Data under study —
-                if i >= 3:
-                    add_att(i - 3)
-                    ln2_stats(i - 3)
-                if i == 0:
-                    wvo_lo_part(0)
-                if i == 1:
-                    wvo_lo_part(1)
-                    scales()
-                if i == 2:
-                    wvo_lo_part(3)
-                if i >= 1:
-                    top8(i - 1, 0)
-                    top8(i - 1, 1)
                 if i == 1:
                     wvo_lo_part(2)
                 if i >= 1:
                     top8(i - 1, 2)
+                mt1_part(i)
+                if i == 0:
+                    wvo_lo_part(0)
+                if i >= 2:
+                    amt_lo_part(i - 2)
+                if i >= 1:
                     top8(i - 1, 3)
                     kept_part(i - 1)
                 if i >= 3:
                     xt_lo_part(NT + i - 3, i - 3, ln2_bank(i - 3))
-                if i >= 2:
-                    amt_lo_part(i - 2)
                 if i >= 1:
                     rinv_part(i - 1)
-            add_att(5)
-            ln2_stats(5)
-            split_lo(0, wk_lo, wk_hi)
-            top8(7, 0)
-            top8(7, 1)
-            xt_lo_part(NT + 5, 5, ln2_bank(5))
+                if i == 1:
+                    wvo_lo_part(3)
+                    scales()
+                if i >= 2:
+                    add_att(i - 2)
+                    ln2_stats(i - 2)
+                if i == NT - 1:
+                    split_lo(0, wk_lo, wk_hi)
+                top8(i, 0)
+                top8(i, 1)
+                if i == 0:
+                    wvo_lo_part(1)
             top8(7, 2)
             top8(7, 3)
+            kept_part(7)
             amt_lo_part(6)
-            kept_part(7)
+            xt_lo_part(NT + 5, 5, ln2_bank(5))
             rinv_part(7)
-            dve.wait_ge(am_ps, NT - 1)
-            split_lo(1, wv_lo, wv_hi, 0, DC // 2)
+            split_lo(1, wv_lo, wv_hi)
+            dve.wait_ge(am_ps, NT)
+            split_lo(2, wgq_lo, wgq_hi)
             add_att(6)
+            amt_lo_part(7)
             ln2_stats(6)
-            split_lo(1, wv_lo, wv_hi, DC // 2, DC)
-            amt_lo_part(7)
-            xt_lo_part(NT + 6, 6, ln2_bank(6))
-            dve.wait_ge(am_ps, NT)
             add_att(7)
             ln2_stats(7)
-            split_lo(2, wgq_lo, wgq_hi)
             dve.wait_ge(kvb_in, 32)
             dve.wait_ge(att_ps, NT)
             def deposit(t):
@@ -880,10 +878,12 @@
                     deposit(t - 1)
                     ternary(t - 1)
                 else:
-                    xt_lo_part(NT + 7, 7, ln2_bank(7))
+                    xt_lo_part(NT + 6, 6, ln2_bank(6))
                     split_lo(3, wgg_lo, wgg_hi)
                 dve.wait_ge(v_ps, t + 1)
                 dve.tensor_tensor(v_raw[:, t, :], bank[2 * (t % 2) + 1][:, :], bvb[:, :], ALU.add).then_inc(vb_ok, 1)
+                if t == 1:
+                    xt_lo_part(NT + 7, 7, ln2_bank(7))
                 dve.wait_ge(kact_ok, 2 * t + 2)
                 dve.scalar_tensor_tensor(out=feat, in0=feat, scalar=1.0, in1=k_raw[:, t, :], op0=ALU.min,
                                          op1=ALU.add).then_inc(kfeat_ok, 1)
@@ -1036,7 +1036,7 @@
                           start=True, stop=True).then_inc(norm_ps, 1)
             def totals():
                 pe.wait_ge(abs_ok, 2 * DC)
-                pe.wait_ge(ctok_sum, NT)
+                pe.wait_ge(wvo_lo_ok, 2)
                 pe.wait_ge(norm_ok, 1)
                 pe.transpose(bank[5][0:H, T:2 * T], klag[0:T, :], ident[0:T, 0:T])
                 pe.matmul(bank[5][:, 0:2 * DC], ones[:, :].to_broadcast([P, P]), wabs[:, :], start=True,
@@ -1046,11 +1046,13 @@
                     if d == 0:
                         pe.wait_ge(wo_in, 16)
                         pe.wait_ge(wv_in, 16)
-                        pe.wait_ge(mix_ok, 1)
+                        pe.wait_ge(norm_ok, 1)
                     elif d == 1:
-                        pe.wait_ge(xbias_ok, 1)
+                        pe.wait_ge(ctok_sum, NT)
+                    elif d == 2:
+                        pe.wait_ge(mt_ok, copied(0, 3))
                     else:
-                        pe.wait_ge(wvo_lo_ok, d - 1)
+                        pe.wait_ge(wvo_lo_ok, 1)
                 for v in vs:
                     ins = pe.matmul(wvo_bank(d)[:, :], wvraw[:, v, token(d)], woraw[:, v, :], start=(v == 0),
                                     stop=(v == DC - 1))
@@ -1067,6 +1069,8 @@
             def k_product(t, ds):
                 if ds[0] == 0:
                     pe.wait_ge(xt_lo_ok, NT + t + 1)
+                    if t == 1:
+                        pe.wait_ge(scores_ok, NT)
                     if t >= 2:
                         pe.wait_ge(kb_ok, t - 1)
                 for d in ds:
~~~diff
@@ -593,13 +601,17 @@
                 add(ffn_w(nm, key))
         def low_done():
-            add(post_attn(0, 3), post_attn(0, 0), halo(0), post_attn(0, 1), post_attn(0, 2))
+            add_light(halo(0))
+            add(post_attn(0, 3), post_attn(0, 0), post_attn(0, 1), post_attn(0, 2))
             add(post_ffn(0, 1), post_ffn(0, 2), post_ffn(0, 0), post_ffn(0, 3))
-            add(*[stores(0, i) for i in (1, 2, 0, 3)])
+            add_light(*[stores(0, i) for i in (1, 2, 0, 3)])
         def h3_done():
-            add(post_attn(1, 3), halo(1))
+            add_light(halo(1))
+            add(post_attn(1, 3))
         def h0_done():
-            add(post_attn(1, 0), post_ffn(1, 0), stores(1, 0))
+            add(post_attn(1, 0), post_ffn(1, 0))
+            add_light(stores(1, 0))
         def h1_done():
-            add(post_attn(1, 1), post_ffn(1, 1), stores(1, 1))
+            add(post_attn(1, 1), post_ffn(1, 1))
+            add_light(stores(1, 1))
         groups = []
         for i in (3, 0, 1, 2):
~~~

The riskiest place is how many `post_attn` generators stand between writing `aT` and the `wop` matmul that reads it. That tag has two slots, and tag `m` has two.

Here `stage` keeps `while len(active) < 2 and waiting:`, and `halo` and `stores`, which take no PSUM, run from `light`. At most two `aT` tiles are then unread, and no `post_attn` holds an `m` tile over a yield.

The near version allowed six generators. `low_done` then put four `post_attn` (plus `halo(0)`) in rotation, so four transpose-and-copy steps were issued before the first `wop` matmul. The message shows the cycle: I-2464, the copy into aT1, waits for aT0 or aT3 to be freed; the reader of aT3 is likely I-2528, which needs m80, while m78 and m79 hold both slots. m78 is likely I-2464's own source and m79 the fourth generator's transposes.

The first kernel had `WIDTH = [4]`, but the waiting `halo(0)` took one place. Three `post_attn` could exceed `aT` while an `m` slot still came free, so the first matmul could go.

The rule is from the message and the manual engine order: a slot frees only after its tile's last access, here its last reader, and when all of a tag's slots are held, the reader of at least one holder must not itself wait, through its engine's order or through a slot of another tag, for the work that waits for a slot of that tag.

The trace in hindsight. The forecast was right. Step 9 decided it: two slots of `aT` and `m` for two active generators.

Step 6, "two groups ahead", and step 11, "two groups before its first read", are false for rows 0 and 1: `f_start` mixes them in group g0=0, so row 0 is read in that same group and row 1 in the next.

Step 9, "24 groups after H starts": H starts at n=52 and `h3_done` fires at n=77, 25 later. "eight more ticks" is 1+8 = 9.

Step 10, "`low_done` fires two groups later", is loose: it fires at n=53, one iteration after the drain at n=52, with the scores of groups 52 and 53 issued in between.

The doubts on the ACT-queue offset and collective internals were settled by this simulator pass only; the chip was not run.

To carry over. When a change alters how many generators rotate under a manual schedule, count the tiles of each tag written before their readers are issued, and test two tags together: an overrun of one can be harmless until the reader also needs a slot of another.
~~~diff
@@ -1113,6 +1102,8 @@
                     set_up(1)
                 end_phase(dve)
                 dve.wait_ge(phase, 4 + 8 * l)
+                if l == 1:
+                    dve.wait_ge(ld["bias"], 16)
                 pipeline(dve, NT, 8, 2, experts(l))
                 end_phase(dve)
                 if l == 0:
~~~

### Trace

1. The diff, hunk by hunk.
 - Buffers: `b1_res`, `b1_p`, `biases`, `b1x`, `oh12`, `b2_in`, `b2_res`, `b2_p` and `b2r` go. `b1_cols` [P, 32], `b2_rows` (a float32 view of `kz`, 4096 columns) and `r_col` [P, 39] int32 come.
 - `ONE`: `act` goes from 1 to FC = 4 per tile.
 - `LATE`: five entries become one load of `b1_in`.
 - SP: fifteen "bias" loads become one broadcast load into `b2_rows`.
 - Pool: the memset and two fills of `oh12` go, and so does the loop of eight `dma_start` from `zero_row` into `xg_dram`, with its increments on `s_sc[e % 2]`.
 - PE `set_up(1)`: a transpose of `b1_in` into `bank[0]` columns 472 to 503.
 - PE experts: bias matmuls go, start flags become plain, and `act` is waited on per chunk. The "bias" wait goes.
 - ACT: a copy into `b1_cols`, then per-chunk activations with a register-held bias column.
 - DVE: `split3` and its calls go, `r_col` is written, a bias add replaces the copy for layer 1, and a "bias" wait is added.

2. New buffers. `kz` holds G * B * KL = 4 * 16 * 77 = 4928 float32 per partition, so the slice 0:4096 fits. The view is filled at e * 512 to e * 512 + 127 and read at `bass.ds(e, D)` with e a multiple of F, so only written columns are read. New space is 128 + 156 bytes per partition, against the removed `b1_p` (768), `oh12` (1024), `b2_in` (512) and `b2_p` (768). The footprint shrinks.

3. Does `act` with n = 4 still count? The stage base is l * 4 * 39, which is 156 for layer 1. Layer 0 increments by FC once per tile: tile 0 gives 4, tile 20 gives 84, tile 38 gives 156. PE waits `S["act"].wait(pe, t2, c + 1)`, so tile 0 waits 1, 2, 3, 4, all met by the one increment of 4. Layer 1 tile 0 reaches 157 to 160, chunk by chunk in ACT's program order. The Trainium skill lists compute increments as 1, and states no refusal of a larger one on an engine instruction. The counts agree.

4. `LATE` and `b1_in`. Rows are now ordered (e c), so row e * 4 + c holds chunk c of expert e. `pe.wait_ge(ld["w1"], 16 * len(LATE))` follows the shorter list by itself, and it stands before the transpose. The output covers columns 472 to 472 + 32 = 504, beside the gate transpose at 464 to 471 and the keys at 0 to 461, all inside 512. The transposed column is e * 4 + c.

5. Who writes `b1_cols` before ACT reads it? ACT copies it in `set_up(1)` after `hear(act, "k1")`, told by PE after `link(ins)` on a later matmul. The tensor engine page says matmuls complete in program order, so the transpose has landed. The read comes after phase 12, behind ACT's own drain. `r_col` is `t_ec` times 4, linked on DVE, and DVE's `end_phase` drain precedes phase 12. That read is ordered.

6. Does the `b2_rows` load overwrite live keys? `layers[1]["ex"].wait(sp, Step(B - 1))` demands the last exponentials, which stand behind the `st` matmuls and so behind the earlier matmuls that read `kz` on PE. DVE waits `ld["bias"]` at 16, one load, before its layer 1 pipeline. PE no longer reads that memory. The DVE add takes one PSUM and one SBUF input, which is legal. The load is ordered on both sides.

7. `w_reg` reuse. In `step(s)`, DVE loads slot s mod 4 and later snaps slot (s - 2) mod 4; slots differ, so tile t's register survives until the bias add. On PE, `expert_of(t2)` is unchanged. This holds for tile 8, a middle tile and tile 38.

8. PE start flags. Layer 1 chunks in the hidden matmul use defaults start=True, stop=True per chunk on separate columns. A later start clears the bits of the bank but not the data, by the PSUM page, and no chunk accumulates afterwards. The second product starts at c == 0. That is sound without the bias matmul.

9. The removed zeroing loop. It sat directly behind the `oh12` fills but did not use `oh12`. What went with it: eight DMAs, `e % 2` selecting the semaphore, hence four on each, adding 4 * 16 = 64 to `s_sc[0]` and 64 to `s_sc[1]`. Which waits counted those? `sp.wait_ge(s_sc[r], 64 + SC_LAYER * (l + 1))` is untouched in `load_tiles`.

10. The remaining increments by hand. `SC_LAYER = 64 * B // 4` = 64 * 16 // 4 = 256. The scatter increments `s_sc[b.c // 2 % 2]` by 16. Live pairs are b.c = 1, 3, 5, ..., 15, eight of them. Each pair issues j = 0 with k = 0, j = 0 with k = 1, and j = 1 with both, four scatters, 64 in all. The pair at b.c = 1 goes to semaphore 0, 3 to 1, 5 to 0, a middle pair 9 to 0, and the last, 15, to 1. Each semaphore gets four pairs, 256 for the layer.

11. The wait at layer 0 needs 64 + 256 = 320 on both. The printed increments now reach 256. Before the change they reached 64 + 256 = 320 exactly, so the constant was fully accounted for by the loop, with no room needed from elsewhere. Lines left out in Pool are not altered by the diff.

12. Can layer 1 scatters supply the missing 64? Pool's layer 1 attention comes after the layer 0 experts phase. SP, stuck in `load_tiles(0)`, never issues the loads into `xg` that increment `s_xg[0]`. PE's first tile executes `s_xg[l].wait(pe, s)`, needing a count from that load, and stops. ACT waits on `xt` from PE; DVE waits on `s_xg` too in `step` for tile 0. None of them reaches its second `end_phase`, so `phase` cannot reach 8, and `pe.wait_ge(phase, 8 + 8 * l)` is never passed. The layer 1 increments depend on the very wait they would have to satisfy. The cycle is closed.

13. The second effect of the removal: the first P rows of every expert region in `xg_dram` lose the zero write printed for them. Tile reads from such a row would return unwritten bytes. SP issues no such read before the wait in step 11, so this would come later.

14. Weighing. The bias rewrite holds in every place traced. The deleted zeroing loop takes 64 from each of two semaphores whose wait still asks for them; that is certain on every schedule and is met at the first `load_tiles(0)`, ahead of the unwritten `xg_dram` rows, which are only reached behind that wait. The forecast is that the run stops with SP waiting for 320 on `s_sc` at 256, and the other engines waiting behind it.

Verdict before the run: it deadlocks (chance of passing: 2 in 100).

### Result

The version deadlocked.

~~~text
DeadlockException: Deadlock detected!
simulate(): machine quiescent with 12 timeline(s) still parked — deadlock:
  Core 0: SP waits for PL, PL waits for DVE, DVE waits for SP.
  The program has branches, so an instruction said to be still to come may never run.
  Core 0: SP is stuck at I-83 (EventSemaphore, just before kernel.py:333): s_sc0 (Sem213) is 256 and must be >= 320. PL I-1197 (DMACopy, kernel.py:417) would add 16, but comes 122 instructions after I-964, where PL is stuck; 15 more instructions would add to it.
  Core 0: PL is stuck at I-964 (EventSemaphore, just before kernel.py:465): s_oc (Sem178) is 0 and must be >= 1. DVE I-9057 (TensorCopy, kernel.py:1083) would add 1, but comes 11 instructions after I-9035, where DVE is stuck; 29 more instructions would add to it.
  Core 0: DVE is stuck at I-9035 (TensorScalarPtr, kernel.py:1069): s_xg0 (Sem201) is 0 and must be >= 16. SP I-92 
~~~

Task brief — Write down every line of the data above that includes the string "goes".

Solution to this problem —
 - `ONE`: `act` goes from 1 to FC = 4 per tile.
 - PE experts: bias matmuls go, start flags become plain, and `act` is waited on per chunk. The "bias" wait goes.
10. The remaining increments by hand. `SC_LAYER = 64 * B // 4` = 64 * 16 // 4 = 256. The scatter increments `s_sc[b.c // 2 % 2]` by 16. Live pairs are b.c = 1, 3, 5, ..., 15, eight of them. Each pair issues j = 0 with k = 0, j = 0 with k = 1, and j = 1 with both, four scatters, 64 in all. The pair at b.c = 1 goes to semaphore 0, 3 to 1, 5 to 0, a middle pair 9 to 0, and the last, 15, to 1. Each semaphore gets four pairs, 256 for the layer.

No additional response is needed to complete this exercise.